Ciò detto, in una situazione del genere come ci si dovrebbe muovere sul fronte delle policy?
Premesso che sulle politiche demografiche i vari governi regionali possono incidere poco, di sicuro c’è bisogno di:
- ridurre drasticamente il fenomeno dei Neet, ovvero di quei giovani che non studiano e che non lavorano;
- favorire l’autonomia abitativa dei giovani per evitare che si rintanino nella casa dei genitori proprio negli anni più fertili;
- agevolare l’occupazione femminile e delle madri in quanto solo con la presenza massiccia delle donne nel mercato del lavoro un’economia moderna può davvero crescere;
- potenziare i servizi per l’infanzia in modo da assicurare in particolare alle donne la possibilità di raggiungere il giusto equilibrio nel binomio casa/lavoro.
Oltre a queste misure, va previsto anche un sostegno economico significativo per i giovani che hanno voglia di avere figli, ma vi rinunciano perché sono alle prese con un mercato del lavoro che li costringe sia alla precarietà e sia a remunerazioni basse (I giovani, tra assunzioni e dimissioni, alla ricerca di un lavoro più appagante – E. Tondini).
L’assegno unico, nato nel marzo 2022 e di recente rafforzato dal governo Meloni, per come è configurato, se da un lato è indubbiamente un ottimo strumento a contrasto della povertà delle famiglie, dall’altro non sembra avere quell’appeal tale da invogliare i giovani a non rinviare/rinunciare (per sempre) al desiderio di maternità/paternità.
Il fatto da cui non si scappa è che c’è bisogno di far sì che l’avere figli non venga più percepito in Italia come una minaccia al mantenimento del proprio tenore di vita, ovvero allo scivolamento verso la soglia della povertà.
In concreto, se si vuole far convergere in un decennio la natalità italiana verso i livelli di Svezia, Francia, ecc., per chi scrive bisogna agganciare l’assegno unico ad un meccanismo di premialità crescente per chi fa più di un figlio. E, tenuto conto di tutta una serie di fattori (costo della vita, inflazione, ecc.), la misura dovrebbe corrispondere a 300€ al mese (10€ al giorno) per chi ha un figlio; 900€ (30€ al giorno) se i figli sono due; 1.800€ (60€ al giorno) quando sono tre; e poi 1.000€ per ogni figlio aggiuntivo al terzo.

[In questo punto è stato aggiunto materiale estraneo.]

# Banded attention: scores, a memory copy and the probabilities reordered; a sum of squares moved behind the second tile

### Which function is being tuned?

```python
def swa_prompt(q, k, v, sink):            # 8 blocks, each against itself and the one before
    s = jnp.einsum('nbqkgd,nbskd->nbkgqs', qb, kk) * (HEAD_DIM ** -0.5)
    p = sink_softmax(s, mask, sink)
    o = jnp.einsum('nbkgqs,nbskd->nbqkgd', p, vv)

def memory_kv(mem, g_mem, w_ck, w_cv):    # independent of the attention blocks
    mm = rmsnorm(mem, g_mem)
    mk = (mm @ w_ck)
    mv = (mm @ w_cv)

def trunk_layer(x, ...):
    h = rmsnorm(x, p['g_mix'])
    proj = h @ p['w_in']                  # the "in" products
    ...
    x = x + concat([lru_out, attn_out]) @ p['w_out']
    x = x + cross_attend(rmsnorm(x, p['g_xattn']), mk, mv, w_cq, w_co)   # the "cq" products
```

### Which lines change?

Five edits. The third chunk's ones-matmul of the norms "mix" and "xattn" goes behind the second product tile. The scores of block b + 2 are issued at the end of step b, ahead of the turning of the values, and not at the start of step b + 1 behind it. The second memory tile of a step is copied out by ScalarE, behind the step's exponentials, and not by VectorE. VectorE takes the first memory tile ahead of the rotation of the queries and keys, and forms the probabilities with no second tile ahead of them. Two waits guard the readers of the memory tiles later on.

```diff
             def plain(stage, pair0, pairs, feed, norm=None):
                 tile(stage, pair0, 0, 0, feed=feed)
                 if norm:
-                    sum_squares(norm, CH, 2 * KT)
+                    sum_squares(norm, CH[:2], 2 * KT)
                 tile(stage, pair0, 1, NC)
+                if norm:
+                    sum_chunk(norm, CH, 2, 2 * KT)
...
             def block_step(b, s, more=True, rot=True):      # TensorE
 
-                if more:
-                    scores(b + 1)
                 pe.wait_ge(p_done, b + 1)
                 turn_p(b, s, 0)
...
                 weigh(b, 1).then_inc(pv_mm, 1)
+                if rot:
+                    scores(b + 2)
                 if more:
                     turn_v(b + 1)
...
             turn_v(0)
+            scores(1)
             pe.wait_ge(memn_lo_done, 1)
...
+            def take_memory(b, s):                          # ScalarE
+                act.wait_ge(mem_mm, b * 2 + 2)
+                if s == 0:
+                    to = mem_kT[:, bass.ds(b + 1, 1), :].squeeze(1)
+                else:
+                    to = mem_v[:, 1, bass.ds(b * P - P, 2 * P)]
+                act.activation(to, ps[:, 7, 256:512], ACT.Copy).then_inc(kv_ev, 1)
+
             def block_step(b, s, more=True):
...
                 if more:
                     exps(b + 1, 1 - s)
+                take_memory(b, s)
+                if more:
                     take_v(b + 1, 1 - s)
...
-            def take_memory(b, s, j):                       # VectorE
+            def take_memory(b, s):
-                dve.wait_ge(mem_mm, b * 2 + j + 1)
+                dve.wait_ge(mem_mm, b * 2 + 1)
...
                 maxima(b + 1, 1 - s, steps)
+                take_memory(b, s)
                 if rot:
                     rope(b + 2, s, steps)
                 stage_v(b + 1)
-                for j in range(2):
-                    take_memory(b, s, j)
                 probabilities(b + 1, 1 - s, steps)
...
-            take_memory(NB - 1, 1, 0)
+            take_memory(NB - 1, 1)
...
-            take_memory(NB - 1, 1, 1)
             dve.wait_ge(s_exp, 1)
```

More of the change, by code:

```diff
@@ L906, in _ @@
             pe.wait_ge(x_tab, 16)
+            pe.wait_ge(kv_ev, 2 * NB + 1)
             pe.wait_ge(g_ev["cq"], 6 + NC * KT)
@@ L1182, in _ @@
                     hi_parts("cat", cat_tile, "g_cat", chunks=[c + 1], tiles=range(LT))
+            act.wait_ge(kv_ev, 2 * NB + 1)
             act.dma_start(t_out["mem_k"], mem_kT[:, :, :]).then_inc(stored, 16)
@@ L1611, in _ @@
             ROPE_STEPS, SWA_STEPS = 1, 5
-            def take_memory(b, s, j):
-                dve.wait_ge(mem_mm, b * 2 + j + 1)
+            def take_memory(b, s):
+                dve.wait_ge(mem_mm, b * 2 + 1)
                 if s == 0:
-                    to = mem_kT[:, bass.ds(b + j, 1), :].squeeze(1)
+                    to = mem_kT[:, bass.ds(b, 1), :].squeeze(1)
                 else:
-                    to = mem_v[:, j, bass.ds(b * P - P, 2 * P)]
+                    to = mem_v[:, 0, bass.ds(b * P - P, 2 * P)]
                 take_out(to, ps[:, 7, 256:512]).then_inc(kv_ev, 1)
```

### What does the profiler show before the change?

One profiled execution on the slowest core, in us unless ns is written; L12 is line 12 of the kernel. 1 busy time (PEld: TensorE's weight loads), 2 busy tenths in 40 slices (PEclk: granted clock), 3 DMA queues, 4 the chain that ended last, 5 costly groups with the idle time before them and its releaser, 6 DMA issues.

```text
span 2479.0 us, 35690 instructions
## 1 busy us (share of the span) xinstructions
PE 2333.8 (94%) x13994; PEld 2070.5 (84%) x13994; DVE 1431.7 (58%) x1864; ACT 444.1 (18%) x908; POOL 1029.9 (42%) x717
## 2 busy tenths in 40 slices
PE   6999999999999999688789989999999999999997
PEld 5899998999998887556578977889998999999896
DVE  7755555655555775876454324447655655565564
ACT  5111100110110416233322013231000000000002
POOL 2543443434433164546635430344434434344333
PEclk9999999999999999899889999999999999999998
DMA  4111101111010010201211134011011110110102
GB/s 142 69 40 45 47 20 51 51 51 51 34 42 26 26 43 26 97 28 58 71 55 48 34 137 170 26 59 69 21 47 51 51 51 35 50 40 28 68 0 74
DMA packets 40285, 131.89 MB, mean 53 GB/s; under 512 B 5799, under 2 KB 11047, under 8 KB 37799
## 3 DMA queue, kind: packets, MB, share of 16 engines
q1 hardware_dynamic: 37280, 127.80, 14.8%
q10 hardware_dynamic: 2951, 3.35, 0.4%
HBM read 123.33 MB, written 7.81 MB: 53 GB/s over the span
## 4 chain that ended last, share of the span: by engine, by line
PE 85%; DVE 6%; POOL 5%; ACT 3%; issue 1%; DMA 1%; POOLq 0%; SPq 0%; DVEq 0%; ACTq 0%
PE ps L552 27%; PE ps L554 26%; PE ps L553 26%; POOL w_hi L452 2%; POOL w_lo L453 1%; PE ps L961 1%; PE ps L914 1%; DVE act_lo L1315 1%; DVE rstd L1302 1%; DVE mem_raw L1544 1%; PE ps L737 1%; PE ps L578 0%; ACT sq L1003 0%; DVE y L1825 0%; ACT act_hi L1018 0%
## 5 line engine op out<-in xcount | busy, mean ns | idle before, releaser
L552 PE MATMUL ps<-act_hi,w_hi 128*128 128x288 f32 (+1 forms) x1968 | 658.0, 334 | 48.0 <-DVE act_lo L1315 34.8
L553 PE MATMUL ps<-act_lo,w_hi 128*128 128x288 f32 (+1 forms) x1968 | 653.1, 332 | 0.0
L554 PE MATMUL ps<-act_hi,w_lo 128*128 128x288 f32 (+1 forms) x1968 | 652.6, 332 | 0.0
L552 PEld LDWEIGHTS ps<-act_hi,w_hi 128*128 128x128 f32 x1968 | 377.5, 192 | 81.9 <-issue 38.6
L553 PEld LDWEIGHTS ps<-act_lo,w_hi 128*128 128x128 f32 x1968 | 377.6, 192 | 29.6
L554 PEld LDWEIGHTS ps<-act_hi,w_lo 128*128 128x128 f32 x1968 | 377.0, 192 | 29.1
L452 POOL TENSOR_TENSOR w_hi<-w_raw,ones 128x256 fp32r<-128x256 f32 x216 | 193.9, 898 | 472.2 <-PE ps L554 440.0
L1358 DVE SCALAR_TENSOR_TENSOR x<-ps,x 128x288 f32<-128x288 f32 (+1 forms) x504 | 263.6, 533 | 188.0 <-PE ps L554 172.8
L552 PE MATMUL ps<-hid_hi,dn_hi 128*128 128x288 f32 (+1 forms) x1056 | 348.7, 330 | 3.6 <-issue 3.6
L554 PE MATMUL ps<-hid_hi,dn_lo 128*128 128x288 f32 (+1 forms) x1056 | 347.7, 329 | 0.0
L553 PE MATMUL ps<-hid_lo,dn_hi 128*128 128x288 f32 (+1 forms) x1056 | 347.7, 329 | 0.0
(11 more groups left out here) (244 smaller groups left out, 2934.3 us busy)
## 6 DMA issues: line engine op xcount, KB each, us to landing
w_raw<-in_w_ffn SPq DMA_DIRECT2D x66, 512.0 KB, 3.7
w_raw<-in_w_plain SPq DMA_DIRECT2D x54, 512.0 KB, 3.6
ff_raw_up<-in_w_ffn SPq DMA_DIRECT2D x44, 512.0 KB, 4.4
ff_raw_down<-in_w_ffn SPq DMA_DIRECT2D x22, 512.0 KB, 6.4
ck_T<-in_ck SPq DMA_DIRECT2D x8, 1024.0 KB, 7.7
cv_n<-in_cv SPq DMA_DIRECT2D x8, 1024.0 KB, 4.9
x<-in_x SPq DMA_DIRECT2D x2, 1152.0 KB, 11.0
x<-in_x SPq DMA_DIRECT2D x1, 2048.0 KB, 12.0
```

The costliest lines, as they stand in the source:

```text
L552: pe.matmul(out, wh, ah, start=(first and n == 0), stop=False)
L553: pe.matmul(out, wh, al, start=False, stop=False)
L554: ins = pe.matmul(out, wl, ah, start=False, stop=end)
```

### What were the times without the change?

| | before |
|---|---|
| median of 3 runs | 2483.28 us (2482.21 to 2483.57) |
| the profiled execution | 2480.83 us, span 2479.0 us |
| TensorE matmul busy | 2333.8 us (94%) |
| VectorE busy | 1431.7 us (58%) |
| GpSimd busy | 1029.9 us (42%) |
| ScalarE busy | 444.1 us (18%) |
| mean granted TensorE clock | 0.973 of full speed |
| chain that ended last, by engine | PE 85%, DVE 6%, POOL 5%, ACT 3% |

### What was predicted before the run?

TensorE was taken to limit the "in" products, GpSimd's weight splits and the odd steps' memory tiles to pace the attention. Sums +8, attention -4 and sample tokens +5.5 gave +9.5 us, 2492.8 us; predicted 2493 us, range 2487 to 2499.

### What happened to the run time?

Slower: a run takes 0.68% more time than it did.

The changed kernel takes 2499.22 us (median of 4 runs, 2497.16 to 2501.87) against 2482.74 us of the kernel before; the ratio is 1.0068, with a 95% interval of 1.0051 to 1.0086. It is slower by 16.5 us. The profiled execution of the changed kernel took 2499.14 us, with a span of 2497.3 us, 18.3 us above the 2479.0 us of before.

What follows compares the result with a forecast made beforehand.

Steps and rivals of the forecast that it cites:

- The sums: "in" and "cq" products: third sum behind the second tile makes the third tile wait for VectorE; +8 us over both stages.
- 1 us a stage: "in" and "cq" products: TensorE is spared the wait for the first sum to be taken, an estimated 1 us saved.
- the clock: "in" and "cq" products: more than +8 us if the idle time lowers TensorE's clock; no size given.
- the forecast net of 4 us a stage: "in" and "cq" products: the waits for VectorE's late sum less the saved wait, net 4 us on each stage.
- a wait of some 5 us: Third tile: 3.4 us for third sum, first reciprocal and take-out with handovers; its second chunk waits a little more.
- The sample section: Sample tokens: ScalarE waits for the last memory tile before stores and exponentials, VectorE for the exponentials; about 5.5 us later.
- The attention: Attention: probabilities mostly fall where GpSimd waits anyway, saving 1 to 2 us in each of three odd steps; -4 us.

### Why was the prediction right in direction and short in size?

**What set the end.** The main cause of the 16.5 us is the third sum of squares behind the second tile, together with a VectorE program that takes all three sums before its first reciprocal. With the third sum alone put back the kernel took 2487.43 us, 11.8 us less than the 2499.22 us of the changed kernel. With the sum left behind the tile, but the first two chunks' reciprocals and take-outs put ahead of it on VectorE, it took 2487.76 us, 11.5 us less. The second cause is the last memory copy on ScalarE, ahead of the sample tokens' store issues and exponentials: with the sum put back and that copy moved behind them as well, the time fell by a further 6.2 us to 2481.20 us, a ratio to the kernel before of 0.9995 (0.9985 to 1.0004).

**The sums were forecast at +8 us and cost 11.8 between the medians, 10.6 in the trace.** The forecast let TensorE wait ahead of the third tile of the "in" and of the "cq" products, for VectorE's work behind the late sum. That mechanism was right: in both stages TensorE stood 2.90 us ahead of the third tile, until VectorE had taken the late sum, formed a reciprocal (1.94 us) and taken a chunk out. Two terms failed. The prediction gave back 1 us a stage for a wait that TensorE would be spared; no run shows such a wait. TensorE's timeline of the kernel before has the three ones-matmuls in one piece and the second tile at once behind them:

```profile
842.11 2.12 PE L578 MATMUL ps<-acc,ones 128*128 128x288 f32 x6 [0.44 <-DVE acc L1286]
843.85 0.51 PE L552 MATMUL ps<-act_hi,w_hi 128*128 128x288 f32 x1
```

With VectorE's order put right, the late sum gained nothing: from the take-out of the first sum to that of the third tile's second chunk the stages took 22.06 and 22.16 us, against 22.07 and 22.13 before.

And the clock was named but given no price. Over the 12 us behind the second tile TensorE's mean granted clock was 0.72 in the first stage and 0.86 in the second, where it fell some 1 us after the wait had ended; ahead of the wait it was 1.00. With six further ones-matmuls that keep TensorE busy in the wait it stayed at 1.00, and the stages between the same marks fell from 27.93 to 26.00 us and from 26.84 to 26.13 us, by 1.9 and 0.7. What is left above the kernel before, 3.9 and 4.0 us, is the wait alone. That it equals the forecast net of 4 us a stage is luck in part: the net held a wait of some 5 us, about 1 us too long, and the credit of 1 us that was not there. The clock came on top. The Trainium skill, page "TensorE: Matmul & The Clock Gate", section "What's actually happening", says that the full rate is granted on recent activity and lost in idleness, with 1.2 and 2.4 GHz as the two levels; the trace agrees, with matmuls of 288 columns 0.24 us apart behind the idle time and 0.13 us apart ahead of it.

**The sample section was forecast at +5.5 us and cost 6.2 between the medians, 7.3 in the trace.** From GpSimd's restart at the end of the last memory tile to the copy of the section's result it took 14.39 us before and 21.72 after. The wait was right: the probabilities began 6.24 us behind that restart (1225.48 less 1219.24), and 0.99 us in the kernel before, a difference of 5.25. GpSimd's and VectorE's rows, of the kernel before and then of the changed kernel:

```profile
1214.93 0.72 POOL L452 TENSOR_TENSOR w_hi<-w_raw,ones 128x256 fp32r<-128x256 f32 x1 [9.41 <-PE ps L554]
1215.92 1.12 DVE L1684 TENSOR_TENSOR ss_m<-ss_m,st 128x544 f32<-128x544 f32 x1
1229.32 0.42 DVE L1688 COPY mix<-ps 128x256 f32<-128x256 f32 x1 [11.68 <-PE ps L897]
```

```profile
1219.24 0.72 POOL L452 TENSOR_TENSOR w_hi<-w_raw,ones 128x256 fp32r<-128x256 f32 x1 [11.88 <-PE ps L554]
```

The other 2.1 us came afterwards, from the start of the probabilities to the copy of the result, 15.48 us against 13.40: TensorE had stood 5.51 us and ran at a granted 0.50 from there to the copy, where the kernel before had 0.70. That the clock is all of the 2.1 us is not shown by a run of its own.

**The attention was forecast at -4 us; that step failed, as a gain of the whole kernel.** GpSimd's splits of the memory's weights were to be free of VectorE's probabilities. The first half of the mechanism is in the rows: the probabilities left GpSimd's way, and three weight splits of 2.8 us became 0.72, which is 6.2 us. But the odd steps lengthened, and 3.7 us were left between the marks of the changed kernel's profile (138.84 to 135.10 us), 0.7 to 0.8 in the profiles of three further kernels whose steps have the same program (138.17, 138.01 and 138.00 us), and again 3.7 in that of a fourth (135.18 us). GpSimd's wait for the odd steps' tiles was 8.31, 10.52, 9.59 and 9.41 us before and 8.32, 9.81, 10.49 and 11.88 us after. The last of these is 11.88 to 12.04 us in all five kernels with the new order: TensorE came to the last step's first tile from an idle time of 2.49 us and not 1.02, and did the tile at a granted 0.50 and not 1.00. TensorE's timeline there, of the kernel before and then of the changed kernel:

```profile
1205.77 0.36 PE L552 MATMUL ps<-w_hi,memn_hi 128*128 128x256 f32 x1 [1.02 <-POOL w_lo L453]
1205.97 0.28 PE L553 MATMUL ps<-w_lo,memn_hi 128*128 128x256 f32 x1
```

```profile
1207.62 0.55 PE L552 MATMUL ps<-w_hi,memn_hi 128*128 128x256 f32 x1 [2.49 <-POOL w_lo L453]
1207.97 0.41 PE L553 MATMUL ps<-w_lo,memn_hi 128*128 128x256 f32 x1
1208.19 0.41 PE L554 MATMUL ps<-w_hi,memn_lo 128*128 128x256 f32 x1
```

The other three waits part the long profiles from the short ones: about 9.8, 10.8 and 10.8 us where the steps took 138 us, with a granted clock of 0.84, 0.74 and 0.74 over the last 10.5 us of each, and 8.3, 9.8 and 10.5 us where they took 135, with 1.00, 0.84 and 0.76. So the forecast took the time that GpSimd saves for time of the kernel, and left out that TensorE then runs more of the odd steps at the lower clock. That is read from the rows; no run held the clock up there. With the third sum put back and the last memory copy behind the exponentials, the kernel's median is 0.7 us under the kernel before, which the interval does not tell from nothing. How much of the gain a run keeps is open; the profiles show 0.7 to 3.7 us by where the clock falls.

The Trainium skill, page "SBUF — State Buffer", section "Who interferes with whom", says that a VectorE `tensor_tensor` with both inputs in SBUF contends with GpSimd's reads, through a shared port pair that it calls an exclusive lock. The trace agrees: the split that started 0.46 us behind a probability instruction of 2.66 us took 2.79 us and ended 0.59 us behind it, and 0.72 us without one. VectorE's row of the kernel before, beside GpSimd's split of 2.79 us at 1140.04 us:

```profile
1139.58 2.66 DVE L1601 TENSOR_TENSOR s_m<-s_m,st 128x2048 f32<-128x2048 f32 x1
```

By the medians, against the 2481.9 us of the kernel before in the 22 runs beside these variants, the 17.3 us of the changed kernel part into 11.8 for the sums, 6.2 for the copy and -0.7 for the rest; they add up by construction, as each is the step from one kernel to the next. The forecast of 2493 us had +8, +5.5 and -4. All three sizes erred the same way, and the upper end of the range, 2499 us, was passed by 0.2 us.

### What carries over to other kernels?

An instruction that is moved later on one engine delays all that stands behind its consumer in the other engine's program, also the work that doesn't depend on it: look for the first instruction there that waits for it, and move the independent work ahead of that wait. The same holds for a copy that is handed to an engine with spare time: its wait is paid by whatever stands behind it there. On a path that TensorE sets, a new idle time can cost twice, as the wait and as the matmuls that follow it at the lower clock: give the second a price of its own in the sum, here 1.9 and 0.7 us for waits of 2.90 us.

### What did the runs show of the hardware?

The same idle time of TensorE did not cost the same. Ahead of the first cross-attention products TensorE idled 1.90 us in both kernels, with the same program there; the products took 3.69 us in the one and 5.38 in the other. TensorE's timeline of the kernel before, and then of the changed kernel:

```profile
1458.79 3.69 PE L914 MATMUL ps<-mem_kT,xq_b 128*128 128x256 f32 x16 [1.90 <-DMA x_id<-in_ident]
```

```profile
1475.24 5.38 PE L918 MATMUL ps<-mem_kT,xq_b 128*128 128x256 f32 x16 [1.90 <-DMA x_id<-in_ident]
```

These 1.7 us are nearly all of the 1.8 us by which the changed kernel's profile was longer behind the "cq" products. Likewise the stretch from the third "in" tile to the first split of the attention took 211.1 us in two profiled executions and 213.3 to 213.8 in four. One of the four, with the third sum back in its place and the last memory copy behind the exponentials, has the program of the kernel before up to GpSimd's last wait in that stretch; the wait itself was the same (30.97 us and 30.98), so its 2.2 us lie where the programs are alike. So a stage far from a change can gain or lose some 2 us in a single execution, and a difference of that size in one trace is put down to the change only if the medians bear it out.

Di primo acchito, per qualcuno, certi importi potrebbero sembrare troppo drenanti per le casse dello Stato. In realtà, vista la piega che hanno preso le dinamiche demografiche in Italia, questo tipo di misure andrebbero considerate come un investimento necessario per darsi come Paese la possibilità di continuare ad avere un futuro.